Но Милли расстроена, хмурые морщины залегли у нее на лбу. С некоторой долей вины понимаю: она беспокоится, потому что кота чуть не усыпили. Она считает, что Альфонс беззащитен.
Читаю ей сказку, но она не может усидеть на месте. Милли все время бегает на кухню, посмотреть не вернулся ли кот.
— Это все немцы, да? — спрашивает она. — Это немцы забрали Альфонса.
— Я так не думаю, — отвечаю я.
— Я хочу его обратно, мамочка. И мячик свой хочу назад. Все просто ужасно.
Ее личико морщится, словно бумажное, и слезки начинают катиться из глаз.
Я уже и позабыла о мяче, который укатился в сад Ле Винерс.
— Милли, с мячиком вообще нет никаких проблем. Я запросто куплю тебе новый.
Она не обращает на мои слова никакого внимания и сердито утирает слезы.
— Бланш говорит, что это все немцы. Бланш говорит, что немцы едят кошек, — убеждает она меня. Ее голос звенит от негодования.
— Она просто тебя дразнила, Милли, — отвечаю я. — Я правда не думаю, что они так делают.
Но начинаю задумываться, а вдруг в том, что Альфонса нет дома, и правда виноваты немцы. Особенно если вспомнить того светловолосого молодого человека, приласкавшего кота. Может, он прикармливает его. У этих животных нет понятия о преданности.
Слушаю, как она молится, и потом укладываю ее в кровать.
— Ты должна найти его, — сурово говорит она мне.
За окном гостиной темнеет. Сначала все становится темно-синим, потом наступает ночь. На небе рассыпаны мириады звезд и кусочком дыни болтается луна. Кот так и не вернулся.
Время уже перевалило за девять. Думаю про комендантский час, но в Ле Винерс шторы плотно задернуты и стоит полная тишина.
Решаю выйти наружу и поискать кота. Знаю, что могу сделать это тихо, и меня никто не увидит.

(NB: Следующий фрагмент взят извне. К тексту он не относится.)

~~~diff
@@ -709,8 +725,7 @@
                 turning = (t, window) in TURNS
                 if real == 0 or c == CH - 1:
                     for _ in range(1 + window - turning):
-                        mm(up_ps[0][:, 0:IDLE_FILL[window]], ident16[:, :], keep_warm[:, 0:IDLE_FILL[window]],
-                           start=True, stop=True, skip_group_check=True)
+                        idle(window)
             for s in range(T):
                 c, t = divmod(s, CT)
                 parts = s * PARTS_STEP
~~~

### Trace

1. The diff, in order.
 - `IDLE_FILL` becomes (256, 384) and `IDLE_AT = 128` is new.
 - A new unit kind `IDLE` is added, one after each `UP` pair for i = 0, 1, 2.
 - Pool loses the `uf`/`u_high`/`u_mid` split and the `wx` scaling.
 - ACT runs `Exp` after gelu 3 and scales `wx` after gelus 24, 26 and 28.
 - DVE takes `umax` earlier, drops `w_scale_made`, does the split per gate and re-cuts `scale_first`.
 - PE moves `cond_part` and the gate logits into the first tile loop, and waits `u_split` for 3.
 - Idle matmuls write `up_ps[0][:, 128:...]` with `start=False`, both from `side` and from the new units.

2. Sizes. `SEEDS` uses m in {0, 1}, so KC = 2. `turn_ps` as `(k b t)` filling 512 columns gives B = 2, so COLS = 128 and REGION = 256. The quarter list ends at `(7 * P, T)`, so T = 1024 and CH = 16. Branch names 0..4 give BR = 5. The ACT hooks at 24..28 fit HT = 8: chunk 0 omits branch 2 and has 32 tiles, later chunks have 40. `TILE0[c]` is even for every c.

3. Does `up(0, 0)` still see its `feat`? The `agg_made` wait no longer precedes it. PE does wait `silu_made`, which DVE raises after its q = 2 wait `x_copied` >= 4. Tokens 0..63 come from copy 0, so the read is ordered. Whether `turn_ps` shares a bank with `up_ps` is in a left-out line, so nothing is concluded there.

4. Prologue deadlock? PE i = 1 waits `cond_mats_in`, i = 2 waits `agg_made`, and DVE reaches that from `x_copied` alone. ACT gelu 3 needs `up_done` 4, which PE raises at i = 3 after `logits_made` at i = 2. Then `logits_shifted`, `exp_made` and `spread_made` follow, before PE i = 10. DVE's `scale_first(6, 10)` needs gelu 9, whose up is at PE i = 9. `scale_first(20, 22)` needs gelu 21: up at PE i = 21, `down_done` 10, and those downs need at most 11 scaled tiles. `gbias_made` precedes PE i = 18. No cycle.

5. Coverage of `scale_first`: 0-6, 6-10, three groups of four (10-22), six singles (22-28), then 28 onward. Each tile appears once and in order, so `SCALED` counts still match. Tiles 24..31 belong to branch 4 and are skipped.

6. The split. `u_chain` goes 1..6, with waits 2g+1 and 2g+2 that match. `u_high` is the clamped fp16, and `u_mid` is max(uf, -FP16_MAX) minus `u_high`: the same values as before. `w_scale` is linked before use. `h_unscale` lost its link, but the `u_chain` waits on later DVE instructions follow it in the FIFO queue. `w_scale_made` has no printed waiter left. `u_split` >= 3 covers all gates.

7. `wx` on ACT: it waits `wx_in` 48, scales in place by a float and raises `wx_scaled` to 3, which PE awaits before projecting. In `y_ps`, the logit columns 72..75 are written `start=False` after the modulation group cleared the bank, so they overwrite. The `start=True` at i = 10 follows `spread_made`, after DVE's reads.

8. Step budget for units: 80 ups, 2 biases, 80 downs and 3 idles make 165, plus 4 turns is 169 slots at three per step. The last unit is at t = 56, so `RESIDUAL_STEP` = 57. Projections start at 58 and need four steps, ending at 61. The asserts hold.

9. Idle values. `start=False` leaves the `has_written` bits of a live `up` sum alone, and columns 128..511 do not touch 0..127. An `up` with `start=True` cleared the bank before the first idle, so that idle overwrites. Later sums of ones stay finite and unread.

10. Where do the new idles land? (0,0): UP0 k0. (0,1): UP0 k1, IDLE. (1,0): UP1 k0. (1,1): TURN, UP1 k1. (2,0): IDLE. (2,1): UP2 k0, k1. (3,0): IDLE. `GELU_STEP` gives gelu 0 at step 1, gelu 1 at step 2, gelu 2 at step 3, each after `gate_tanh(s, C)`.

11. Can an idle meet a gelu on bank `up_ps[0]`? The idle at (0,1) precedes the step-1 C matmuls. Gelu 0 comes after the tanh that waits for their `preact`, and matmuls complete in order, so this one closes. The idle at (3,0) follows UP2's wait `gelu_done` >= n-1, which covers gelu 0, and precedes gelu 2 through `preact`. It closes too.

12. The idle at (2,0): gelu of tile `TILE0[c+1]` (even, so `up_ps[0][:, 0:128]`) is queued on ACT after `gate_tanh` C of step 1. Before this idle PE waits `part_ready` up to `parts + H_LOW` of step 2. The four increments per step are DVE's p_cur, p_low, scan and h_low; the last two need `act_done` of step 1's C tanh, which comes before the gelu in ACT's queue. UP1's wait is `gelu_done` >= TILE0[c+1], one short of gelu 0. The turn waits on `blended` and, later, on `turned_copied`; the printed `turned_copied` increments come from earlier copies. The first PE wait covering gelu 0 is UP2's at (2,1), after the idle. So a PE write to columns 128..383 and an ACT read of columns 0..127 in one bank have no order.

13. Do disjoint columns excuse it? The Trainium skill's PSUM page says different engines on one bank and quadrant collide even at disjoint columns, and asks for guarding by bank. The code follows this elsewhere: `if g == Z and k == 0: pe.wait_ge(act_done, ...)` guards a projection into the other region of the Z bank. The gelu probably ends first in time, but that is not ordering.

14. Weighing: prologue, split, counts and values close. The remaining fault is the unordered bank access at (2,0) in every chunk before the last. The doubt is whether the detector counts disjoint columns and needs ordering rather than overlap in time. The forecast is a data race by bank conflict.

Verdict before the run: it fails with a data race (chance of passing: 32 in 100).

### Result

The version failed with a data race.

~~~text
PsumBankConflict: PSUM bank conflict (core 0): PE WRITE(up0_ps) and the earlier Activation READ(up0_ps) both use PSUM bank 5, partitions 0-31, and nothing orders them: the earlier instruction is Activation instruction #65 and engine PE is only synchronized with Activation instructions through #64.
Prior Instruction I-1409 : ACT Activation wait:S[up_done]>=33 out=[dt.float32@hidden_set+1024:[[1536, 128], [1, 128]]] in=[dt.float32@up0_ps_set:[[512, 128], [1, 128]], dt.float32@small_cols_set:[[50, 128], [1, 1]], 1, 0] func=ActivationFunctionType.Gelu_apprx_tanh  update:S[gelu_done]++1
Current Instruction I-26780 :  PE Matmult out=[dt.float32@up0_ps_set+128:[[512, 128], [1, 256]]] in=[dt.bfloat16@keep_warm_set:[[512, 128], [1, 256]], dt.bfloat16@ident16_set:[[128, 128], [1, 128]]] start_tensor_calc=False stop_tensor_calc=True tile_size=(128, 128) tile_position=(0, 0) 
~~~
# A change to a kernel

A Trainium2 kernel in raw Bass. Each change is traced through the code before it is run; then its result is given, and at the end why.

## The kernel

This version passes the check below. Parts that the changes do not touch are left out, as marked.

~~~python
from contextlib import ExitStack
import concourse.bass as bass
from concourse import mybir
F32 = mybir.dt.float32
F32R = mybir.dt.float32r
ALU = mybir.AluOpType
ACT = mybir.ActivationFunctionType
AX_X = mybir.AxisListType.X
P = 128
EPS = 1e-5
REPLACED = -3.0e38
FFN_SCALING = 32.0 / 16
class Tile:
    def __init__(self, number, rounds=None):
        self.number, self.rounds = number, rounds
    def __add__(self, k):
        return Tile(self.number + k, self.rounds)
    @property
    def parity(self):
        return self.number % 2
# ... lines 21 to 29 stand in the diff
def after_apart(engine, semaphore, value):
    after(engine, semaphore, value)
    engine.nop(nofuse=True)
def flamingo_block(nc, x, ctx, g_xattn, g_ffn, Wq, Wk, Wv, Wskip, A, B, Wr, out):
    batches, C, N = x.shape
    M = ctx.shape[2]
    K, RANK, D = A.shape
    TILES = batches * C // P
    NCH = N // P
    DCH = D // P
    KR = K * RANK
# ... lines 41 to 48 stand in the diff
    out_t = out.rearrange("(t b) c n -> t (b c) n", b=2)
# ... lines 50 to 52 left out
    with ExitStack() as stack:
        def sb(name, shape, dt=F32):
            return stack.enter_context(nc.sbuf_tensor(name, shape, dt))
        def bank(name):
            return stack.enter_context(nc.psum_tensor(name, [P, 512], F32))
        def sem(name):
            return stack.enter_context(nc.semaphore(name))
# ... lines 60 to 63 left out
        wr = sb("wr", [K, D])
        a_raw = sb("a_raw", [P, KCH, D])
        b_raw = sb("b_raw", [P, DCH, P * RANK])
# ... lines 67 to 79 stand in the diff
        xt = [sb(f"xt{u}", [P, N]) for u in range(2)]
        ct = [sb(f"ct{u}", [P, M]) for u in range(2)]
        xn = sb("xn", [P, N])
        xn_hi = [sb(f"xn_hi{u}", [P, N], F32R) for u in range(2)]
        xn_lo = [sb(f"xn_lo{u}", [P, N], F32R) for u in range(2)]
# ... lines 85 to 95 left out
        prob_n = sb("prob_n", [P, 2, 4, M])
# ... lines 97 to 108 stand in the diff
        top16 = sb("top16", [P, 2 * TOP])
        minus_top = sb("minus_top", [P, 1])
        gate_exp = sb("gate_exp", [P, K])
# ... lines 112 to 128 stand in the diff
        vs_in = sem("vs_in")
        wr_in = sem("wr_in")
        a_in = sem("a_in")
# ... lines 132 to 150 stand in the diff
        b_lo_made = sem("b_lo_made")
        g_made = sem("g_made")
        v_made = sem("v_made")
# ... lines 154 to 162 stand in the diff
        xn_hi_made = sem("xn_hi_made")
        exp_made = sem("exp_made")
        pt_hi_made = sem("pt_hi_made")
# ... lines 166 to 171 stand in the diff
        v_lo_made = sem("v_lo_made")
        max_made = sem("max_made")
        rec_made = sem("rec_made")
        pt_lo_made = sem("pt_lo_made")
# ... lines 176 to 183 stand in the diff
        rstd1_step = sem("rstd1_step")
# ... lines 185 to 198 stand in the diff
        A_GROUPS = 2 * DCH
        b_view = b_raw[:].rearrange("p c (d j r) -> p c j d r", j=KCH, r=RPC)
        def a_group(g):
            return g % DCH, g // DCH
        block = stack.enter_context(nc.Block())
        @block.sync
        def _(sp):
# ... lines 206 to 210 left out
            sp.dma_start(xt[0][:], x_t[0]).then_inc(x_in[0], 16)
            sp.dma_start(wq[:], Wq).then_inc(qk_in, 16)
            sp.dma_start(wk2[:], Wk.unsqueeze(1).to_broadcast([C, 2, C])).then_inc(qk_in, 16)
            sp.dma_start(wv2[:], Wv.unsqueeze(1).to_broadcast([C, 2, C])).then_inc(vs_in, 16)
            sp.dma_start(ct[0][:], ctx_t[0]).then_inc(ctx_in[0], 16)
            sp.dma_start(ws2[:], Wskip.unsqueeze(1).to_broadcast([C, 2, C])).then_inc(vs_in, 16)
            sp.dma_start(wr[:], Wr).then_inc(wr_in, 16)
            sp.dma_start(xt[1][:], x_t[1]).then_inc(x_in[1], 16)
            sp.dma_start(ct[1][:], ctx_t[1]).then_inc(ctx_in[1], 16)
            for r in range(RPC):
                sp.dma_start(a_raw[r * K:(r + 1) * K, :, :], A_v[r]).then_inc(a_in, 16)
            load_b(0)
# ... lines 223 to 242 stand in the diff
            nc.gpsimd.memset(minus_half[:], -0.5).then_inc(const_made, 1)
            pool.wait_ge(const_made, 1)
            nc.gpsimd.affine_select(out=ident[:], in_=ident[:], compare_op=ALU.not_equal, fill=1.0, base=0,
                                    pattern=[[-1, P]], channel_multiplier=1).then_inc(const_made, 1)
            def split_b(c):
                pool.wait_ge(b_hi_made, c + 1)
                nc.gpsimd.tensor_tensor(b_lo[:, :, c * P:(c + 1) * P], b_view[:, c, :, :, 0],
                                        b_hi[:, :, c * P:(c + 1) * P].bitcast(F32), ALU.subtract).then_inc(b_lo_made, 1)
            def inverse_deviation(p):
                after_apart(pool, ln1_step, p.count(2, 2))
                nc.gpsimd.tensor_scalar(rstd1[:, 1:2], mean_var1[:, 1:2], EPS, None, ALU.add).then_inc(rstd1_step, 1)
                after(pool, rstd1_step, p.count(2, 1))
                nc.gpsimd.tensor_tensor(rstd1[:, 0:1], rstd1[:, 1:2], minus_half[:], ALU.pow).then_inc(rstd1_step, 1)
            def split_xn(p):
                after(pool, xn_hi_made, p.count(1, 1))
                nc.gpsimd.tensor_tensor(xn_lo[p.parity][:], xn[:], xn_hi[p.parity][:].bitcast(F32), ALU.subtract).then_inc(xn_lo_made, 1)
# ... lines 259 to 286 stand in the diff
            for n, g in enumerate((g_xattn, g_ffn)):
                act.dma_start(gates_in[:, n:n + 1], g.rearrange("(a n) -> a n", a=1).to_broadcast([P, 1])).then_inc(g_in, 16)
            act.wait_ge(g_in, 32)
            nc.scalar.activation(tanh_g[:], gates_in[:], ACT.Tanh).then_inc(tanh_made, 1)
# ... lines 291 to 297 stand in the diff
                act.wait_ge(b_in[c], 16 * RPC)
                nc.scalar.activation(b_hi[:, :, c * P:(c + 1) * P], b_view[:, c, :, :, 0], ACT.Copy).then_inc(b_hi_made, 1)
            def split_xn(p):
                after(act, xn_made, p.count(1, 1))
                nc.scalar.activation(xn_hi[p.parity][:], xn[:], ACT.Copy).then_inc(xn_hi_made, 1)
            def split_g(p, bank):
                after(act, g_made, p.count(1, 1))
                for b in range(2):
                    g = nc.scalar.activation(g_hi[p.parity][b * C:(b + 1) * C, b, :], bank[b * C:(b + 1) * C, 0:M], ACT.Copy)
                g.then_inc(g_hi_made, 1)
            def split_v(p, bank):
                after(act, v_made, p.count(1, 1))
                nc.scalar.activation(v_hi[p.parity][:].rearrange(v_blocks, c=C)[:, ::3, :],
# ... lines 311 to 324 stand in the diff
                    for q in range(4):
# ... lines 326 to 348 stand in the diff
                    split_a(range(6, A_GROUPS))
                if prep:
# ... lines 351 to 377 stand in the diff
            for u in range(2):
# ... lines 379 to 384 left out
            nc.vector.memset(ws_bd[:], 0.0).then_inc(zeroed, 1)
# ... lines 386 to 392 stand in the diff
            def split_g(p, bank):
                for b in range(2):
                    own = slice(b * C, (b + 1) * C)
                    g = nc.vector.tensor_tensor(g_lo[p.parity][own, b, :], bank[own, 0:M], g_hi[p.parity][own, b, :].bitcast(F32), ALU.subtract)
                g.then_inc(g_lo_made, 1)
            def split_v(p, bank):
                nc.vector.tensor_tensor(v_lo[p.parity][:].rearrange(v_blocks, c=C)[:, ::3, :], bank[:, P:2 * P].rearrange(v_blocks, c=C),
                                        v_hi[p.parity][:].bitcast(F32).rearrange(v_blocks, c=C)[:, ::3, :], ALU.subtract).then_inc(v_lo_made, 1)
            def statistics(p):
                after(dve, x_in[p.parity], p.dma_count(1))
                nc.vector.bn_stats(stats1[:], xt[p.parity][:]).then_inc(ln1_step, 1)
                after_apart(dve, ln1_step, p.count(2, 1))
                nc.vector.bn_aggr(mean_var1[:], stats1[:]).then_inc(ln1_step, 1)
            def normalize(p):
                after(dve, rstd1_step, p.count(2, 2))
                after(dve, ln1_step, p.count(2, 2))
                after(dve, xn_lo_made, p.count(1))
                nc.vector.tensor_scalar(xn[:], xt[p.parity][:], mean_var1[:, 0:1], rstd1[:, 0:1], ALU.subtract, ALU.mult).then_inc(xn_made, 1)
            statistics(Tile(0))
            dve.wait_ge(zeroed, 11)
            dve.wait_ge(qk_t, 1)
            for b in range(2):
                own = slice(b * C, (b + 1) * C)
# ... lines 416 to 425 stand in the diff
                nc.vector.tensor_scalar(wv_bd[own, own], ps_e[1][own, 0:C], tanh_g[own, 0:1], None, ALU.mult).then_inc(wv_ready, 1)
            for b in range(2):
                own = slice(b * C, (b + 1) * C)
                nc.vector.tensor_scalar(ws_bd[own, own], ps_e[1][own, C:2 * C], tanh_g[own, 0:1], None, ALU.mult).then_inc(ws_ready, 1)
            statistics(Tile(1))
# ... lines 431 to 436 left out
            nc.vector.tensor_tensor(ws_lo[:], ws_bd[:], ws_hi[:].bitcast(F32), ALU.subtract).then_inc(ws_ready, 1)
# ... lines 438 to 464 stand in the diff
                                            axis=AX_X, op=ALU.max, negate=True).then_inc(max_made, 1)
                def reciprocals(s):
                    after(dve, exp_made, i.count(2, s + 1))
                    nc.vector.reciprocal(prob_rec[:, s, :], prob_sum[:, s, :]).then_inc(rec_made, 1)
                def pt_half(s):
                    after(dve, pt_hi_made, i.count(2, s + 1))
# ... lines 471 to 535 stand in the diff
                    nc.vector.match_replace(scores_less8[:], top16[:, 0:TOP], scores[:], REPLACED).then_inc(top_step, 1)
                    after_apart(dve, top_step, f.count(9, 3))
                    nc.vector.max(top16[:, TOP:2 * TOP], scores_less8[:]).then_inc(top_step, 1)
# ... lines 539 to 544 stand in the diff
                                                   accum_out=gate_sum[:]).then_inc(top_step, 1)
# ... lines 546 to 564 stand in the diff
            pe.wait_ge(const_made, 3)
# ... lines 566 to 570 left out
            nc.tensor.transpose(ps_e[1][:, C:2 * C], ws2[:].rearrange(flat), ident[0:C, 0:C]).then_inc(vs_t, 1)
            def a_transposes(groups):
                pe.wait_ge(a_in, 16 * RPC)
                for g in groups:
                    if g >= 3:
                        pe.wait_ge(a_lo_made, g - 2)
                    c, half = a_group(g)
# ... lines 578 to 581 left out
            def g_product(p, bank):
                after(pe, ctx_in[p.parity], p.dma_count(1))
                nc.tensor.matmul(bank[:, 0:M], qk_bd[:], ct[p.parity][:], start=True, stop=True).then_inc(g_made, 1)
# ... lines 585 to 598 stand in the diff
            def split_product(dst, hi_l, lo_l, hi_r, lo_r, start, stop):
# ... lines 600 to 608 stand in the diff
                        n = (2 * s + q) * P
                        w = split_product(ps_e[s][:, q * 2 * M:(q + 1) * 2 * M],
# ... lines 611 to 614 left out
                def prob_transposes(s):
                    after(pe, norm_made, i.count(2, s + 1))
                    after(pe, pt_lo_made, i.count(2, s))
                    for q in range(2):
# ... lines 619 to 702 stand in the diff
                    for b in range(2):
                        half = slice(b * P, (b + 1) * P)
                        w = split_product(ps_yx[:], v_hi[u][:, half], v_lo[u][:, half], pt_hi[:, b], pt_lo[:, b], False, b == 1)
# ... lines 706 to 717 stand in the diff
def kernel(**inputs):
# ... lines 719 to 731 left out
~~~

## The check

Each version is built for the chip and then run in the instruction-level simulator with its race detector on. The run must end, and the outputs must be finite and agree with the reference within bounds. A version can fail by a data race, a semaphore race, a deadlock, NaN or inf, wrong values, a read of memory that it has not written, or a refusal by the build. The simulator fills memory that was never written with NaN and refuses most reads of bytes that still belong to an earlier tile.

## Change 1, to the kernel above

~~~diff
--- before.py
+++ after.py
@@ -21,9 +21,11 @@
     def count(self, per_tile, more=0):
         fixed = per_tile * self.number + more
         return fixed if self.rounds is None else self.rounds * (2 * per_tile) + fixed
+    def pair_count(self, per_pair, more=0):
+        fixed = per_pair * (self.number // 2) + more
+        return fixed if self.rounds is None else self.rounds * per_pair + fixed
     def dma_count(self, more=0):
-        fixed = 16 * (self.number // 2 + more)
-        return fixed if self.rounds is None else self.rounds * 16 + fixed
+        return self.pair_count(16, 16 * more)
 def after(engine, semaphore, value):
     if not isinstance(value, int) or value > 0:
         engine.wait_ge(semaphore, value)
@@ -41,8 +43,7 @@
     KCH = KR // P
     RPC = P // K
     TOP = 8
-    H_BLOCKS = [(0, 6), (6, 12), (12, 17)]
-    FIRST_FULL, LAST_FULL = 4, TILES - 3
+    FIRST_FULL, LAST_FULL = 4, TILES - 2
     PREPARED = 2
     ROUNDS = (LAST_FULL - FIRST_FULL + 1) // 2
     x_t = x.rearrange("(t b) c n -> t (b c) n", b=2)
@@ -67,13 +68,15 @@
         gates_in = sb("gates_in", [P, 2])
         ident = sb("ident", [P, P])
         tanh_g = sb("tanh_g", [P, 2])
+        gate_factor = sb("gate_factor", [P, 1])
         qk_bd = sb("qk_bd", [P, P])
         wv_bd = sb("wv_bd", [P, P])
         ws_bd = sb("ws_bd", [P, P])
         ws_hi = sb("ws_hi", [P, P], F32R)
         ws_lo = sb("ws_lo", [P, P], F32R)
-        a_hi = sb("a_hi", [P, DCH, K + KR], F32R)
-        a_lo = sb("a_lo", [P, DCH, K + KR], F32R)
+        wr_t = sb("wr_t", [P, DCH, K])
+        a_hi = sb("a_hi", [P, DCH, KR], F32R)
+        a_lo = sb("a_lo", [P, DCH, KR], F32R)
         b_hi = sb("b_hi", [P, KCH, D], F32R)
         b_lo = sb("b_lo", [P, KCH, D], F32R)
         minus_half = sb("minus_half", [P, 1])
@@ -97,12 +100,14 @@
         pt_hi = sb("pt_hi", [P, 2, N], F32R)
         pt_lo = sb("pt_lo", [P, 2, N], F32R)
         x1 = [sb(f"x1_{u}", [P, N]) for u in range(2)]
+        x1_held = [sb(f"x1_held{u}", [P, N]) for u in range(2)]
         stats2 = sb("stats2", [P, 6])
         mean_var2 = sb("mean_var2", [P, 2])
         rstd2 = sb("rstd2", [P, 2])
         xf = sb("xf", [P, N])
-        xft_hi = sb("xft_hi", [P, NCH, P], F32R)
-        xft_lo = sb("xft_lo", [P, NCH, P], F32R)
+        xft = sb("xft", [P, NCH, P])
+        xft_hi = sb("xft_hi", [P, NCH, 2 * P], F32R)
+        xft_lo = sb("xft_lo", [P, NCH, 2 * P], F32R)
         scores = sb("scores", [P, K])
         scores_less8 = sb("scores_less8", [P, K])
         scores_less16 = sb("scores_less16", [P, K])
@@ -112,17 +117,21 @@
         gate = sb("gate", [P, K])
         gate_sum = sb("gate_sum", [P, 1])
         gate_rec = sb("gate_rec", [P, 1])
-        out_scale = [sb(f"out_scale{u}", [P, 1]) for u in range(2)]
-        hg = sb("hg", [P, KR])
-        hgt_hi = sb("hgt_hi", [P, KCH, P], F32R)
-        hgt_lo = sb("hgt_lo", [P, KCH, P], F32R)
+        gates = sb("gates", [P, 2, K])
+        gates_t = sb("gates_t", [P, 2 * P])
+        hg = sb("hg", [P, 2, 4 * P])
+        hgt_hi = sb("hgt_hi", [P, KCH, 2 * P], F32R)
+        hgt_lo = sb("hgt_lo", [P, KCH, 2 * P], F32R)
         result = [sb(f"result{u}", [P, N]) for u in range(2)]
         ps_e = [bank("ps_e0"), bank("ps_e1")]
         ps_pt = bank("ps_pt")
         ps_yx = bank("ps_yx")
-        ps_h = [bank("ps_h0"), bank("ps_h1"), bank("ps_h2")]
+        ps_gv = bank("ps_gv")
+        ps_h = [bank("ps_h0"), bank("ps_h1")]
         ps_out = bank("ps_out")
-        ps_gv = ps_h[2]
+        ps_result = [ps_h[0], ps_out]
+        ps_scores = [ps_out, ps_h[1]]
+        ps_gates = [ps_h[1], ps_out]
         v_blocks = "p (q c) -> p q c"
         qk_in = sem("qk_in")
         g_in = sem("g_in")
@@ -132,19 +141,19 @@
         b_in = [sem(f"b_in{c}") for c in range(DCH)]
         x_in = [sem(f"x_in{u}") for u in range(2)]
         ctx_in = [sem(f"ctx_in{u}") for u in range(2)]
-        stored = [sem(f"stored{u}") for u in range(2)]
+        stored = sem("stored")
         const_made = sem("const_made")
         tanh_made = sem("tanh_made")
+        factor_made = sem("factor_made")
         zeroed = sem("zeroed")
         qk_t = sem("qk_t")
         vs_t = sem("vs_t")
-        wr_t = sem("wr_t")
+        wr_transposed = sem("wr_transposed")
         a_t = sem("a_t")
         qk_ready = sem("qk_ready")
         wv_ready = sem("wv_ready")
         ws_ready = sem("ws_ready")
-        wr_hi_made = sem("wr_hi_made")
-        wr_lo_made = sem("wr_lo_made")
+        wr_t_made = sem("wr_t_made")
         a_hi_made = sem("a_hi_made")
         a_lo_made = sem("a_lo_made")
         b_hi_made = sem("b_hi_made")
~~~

Мою заднюю дверь не видно из Ле Винерс. Выхожу через нее прямо в темную ночь. Держусь как можно ближе к живой изгороди, медленно крадусь в ее тени, пробираюсь по переулку до колеи, ведущей в Ле Рут.
Не смею позвать его, но надеюсь, что Альфонс меня услышит, — возможно, ощутит мое присутствие тем удивительным шестым чувством, которым обладают кошки.
Неожиданно сзади раздается звук мотора. Должно быть, немецкие солдаты, раз уж теперь жителям острова не разрешается пользоваться автомобилями. Внезапно на меня накатывает страх, пульс учащается, а кожа покрывается холодным потом.
Через брешь в изгороди проскальзываю в поле и пригибаюсь к земле. Свет фар заливает кусты и проносится мимо. Молюсь о том, чтобы меня не заметили.